One to Protect (One to Hold 3)
Page 52
“More like being in the advance party.” Going ahead of the battalion into a location, no way of knowing what might happen or what surprises might be waiting. “It’s a little like that. Minus the IEDs.”
My partner exhales and pulls the glove back over his hand. Then he pushes off the floor and steps over to lean beside me against the counter. “You’re right. Military deployment is way fucking worse than this. This is plain old detective work, pure and simple.”
“Or police work. Waiting around for what’s coming.”
Glove back off, he starts with the quarter again, back and forth. “Why’d you become a Marine? Other than you were born to play the part?”
“That’s pretty much it.” I watch the quarter rotate over his knuckles and think about being a kid, waiting on my dad to come home, hearing my mother softly cry herself to sleep at night. “My dad was a Marine. His dad was a Marine—”
“Phew, sounds like a fun group.”
“They weren’t so bad.”
Patrick exhales. Both gloves are off, and he switches the coin to his other hand, continuing the trick. “When Stuart said he was joining the corps, I wasn’t a bit surprised. He’d been perfecting that fucking attitude for years.”
“Your brother is a great Marine. He had my back more than once.” Checking my phone, it’s after ten. I don’t know how much longer this could take or when to worry if they don’t show.
“You’d better keep the gloves on in case we have to move fast.” He stops fidgeting, and puts the quarter back in his pocket, nodding as he pulls on the gloves. We can’t afford to leave fingerprints.
I’m pretty sure I’ve asked before, but this wait is mind numbing. “What made you join the Guard?”
“College. I wasn’t academic enough for a scholarship, but my parents couldn’t afford to send four kids to school. It seemed like the safest alternative.”
I chuckle. “And then you got deployed.”
“Yep. Thank you, War on Terror.”
“I’m sure you were good at it. I’ve seen your work.”
He nods and for a few minutes, we’re quiet. Then he shifts and clears his throat.
“Look, I know what we’re doing is pretty raw. I’m sorry I couldn’t come up with a more elegant plan, but you’ve got to get some mud on you to slaughter a pig.”
I exhale a laugh. “How long have you been saving that line?”
He grins and his shoulders relax. “A few days.”
Then I shake my head, serious again. “I couldn’t control what took Allison from me. There was nothing I could do.” I pause remembering that sick, helpless feeling as she slowly left me forever. I’d never felt that way in my life, and it almost broke me. “I’ll be damned if I sit back and let something take Melissa. Especially if I have the power to stop it.”
Just then the outside door creaks, and we both jump. Patrick hits the lights, and I instinctively feel my body preparing to fight.

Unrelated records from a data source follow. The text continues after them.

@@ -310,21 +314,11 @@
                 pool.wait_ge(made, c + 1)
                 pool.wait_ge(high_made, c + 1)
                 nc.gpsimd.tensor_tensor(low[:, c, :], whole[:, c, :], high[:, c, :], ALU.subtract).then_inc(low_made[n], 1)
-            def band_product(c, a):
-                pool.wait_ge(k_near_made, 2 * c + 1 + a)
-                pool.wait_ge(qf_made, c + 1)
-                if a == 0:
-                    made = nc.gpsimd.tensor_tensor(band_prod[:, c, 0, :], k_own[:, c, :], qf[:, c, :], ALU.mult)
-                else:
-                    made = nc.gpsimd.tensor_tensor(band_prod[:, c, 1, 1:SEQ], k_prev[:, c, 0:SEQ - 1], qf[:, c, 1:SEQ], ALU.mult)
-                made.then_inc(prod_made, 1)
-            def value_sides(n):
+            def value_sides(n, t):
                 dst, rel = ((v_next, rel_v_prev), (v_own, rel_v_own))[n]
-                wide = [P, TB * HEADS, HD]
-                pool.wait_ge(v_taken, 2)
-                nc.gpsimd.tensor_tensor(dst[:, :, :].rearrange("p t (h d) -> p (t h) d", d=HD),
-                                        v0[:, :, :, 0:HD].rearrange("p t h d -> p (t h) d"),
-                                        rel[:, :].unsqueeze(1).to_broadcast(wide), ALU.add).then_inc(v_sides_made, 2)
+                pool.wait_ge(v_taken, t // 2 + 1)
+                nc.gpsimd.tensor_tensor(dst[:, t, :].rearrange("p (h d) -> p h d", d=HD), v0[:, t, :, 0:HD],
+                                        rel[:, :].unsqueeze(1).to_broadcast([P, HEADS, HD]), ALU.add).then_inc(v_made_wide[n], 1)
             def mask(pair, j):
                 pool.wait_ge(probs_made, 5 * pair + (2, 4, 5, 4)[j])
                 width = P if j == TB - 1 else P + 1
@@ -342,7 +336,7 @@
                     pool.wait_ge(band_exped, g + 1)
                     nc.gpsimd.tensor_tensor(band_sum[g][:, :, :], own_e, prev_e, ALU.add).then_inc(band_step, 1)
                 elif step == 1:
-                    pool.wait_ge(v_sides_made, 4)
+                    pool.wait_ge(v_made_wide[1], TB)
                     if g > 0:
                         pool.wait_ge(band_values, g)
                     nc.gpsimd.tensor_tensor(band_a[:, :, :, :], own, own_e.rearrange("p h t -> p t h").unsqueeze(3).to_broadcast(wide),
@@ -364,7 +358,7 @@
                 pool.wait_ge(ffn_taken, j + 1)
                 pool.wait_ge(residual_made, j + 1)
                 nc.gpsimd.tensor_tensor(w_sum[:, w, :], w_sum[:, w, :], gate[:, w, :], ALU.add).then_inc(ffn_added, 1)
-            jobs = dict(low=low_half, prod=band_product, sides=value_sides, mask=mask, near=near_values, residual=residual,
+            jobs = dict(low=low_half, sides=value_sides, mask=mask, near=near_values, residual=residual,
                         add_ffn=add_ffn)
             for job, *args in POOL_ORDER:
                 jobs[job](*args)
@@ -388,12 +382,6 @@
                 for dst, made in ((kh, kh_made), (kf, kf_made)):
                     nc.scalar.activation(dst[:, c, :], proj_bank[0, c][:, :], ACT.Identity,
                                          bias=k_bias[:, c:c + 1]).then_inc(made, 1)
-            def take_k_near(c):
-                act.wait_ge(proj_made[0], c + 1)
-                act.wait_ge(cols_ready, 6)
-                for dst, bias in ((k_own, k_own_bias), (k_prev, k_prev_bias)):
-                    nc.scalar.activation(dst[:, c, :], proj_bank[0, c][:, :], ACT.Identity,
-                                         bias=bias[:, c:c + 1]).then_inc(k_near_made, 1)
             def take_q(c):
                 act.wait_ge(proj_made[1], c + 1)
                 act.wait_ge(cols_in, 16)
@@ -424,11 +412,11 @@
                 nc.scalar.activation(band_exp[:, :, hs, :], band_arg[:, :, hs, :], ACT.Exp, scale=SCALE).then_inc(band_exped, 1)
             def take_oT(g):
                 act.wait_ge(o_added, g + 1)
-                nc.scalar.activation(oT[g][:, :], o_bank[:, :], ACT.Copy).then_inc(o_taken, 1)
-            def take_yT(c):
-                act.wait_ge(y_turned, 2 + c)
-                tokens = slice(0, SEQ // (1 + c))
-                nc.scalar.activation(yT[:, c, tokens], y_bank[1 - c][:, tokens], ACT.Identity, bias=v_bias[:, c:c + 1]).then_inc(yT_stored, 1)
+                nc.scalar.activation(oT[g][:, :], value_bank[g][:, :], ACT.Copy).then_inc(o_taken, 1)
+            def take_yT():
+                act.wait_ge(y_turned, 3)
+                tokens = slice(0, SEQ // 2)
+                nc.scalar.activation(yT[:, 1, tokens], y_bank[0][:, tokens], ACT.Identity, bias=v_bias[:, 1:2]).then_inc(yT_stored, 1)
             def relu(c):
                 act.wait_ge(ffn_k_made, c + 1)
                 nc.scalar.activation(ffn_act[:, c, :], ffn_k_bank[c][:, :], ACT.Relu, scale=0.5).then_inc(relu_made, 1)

Patrick’s the only one armed. He’d insisted, strike that, demanded I leave my gun in my room’s safe to “avoid temptation.” I’d only agreed because he played the Mel card. It’s possible he knows me a little too well.
The door creaks again, and in a fumble of hands and staggering steps, Star backs into the room. Sloan’s plastered to her mouth, and from this angle, we can see his hands moving up her thighs, dragging the hem of her skirt with them, quickly revealing her thong. Shit. This again.

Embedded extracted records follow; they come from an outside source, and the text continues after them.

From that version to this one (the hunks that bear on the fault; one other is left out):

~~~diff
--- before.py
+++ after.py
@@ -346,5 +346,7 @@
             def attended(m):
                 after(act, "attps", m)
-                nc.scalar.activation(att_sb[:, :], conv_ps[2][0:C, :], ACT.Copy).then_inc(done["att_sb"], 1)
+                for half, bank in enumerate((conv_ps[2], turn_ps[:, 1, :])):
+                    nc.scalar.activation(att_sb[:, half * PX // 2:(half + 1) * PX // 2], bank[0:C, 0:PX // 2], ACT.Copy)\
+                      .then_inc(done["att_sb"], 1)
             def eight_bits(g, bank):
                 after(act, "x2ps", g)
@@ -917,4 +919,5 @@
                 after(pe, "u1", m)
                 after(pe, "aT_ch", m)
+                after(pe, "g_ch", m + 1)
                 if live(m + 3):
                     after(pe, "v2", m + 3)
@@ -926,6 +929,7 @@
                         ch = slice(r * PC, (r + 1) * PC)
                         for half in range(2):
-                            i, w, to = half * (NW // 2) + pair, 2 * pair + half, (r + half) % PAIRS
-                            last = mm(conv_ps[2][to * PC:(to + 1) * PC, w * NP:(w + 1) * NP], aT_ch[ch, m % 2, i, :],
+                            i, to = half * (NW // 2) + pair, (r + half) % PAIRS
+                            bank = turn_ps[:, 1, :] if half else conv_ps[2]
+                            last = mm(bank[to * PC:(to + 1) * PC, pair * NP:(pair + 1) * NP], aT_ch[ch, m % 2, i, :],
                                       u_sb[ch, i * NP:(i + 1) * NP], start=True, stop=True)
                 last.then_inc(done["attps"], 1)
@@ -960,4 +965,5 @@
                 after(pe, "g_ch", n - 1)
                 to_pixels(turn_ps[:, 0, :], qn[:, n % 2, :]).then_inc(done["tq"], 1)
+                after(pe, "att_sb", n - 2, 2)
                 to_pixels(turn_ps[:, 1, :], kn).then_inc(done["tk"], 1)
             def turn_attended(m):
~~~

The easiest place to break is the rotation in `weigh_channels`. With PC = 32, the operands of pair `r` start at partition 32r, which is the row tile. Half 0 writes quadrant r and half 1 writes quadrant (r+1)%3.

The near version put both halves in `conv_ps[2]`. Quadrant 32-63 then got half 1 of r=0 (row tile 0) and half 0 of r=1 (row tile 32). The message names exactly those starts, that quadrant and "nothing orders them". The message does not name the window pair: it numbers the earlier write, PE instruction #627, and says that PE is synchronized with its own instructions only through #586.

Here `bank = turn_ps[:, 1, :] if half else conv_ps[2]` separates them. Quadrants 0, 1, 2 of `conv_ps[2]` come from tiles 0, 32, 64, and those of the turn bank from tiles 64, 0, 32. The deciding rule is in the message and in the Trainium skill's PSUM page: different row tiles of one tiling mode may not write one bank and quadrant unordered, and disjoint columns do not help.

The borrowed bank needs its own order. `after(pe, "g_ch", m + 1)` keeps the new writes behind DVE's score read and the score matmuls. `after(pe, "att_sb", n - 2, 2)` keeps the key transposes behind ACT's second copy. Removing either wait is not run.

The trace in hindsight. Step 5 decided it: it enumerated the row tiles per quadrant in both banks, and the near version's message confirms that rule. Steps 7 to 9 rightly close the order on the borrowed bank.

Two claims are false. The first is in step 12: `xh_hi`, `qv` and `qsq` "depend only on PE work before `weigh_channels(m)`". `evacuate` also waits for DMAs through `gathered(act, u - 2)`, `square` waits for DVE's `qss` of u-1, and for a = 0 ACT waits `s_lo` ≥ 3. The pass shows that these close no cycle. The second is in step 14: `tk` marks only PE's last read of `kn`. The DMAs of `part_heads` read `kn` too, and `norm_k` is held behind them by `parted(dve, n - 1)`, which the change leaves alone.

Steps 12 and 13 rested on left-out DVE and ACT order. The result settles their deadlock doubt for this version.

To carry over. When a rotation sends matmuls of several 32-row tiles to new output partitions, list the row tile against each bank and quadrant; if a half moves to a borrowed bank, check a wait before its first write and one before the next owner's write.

“Here we go,” Patrick says in a voice one click above inaudible.
The pair roll against the wall, and the outside door slams shut. The noise breaks their kiss, and Sloan looks up and around, surveying the small, empty conference room. It’s dim-lit by small, emergency lighting and the green glow of the Exit sign.

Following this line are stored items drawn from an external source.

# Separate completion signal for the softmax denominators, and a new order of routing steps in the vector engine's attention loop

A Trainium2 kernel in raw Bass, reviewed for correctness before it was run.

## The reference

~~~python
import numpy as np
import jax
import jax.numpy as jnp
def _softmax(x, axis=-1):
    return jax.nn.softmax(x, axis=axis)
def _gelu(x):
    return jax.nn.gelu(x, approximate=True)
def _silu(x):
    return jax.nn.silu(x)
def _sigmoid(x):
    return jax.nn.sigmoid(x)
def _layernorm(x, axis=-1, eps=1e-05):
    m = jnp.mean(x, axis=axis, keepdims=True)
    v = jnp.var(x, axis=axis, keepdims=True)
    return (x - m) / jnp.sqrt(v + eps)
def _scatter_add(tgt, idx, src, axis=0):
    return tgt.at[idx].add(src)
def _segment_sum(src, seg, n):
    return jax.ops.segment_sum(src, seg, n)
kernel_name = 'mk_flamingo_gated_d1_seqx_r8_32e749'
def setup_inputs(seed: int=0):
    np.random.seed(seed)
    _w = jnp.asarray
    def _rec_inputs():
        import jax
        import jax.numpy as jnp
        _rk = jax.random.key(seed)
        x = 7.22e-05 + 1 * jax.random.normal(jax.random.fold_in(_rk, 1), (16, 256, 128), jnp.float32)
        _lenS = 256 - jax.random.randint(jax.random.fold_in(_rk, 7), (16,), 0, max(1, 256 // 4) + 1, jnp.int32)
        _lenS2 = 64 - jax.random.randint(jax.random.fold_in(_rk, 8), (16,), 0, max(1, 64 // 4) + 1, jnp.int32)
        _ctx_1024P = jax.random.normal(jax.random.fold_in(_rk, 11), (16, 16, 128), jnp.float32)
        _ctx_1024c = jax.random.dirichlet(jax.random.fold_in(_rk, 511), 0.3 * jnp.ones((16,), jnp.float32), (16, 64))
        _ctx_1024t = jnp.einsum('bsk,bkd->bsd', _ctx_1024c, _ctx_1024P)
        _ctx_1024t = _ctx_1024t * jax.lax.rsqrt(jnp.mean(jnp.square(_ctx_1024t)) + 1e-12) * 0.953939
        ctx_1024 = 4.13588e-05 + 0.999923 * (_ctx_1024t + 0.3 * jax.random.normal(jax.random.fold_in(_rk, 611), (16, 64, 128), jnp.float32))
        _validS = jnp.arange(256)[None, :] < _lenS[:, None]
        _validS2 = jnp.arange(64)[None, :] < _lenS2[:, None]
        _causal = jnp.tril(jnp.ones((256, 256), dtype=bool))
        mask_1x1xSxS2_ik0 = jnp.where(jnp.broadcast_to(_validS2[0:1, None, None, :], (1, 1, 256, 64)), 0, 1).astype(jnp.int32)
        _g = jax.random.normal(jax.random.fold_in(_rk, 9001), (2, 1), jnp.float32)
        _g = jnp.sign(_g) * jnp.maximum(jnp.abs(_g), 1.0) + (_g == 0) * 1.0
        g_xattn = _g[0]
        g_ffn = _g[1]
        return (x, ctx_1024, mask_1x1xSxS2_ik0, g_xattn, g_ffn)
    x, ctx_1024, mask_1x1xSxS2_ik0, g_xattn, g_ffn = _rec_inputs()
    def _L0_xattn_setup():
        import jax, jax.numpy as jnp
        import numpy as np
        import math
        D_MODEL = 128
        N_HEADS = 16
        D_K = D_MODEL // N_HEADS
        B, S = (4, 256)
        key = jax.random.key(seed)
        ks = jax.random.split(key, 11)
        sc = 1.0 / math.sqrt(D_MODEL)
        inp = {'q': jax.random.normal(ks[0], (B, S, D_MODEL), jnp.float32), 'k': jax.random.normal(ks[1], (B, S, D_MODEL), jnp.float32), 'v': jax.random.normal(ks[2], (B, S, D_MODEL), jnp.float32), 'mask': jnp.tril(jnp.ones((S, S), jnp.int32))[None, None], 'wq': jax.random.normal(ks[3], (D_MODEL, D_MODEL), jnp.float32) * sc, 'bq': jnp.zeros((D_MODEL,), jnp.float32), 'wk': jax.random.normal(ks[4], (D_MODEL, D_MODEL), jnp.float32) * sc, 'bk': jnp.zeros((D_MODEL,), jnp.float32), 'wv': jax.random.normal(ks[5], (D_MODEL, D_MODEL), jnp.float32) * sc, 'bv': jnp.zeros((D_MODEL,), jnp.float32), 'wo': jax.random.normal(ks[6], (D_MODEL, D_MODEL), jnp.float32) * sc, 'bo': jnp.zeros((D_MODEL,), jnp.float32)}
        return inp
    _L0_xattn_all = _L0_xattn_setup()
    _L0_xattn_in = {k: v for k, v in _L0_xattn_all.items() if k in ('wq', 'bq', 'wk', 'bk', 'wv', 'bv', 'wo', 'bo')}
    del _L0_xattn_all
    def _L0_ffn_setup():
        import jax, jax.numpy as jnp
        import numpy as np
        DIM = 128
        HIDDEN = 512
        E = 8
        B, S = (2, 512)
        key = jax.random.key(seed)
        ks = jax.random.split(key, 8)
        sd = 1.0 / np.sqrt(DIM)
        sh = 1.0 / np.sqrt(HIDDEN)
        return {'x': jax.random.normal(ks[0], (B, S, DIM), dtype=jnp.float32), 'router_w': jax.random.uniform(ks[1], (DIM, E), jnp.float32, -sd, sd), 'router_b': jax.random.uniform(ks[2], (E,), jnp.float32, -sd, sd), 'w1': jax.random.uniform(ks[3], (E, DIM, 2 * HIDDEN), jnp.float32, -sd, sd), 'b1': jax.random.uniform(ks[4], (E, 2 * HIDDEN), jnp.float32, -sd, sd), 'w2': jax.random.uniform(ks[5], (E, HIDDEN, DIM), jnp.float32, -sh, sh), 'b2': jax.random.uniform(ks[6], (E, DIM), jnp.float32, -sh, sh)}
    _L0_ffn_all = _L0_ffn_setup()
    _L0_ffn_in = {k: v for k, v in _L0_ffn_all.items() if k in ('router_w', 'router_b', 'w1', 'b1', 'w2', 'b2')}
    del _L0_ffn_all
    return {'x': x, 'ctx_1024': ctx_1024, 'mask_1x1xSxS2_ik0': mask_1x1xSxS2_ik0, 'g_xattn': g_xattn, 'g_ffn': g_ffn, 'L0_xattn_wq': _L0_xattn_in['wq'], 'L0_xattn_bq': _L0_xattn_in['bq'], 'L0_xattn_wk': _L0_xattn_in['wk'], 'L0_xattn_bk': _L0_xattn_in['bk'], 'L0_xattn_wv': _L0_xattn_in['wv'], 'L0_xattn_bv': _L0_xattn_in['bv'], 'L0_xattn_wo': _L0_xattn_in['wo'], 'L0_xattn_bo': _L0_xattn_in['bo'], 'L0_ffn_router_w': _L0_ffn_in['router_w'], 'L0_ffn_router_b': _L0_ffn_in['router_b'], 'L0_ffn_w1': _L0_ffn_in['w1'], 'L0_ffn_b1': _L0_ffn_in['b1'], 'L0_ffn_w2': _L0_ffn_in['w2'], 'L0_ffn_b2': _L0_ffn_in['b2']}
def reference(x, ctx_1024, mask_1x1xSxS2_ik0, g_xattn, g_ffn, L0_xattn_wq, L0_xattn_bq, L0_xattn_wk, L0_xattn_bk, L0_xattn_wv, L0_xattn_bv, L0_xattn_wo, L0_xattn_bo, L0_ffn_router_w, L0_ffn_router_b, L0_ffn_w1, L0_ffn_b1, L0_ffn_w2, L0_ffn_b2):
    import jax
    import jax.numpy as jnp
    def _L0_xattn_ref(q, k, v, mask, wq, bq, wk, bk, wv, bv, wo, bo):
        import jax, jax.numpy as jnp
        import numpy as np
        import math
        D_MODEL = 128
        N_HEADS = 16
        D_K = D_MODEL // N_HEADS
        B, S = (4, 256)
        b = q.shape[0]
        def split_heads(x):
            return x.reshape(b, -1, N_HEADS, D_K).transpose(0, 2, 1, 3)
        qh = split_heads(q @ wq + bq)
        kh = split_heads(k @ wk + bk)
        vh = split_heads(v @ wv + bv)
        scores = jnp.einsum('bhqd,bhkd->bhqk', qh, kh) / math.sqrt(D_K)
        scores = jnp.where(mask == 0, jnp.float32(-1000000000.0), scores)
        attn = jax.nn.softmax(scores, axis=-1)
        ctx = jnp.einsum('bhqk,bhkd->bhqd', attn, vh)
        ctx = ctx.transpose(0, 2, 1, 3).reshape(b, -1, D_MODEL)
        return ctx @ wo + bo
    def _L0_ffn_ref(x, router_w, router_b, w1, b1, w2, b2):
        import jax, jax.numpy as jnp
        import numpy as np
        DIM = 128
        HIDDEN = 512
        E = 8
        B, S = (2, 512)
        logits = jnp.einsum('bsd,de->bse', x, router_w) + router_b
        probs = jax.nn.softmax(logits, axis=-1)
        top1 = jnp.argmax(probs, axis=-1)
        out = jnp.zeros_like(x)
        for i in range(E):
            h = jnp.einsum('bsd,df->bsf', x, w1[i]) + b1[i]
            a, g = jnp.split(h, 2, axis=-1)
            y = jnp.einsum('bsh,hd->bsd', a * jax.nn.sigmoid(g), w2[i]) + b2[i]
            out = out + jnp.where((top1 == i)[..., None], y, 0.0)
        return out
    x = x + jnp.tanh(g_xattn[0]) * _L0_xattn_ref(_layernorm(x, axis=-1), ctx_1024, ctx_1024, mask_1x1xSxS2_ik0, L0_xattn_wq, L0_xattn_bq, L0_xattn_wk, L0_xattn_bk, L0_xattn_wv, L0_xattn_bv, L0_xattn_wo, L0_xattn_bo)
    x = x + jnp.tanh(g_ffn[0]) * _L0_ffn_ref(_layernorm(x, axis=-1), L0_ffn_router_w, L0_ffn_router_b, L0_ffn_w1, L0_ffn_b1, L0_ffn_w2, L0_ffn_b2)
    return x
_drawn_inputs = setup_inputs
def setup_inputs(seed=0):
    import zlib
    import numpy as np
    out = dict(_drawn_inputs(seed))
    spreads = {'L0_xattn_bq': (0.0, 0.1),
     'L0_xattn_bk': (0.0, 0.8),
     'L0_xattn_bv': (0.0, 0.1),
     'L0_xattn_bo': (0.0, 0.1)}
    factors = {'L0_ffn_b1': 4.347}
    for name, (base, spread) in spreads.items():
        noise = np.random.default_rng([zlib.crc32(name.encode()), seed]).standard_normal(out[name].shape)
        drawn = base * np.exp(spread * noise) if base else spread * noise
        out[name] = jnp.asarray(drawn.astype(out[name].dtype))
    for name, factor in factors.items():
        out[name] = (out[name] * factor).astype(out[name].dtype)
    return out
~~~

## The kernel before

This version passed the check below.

“How did you know about this place?” His voice is thick.
“Passed it on my way to the restaurant tonight.” Star’s back to breathy-high Marilyn. “I peeked my head in, and when I saw the side door, I thought of you.”
He turns back to her with a greedy smile. “Good call.” Then he covers her mouth again with his.
His hands return to her ass, and he lifts her against the wall. A memory of me lifting Melissa in a similar way knots my stomach, and I turn my back. We can hear it. I don’t have to watch.
Star’s voice. “What if I worked for your company? Then I could see you every day. Or every afternoon?”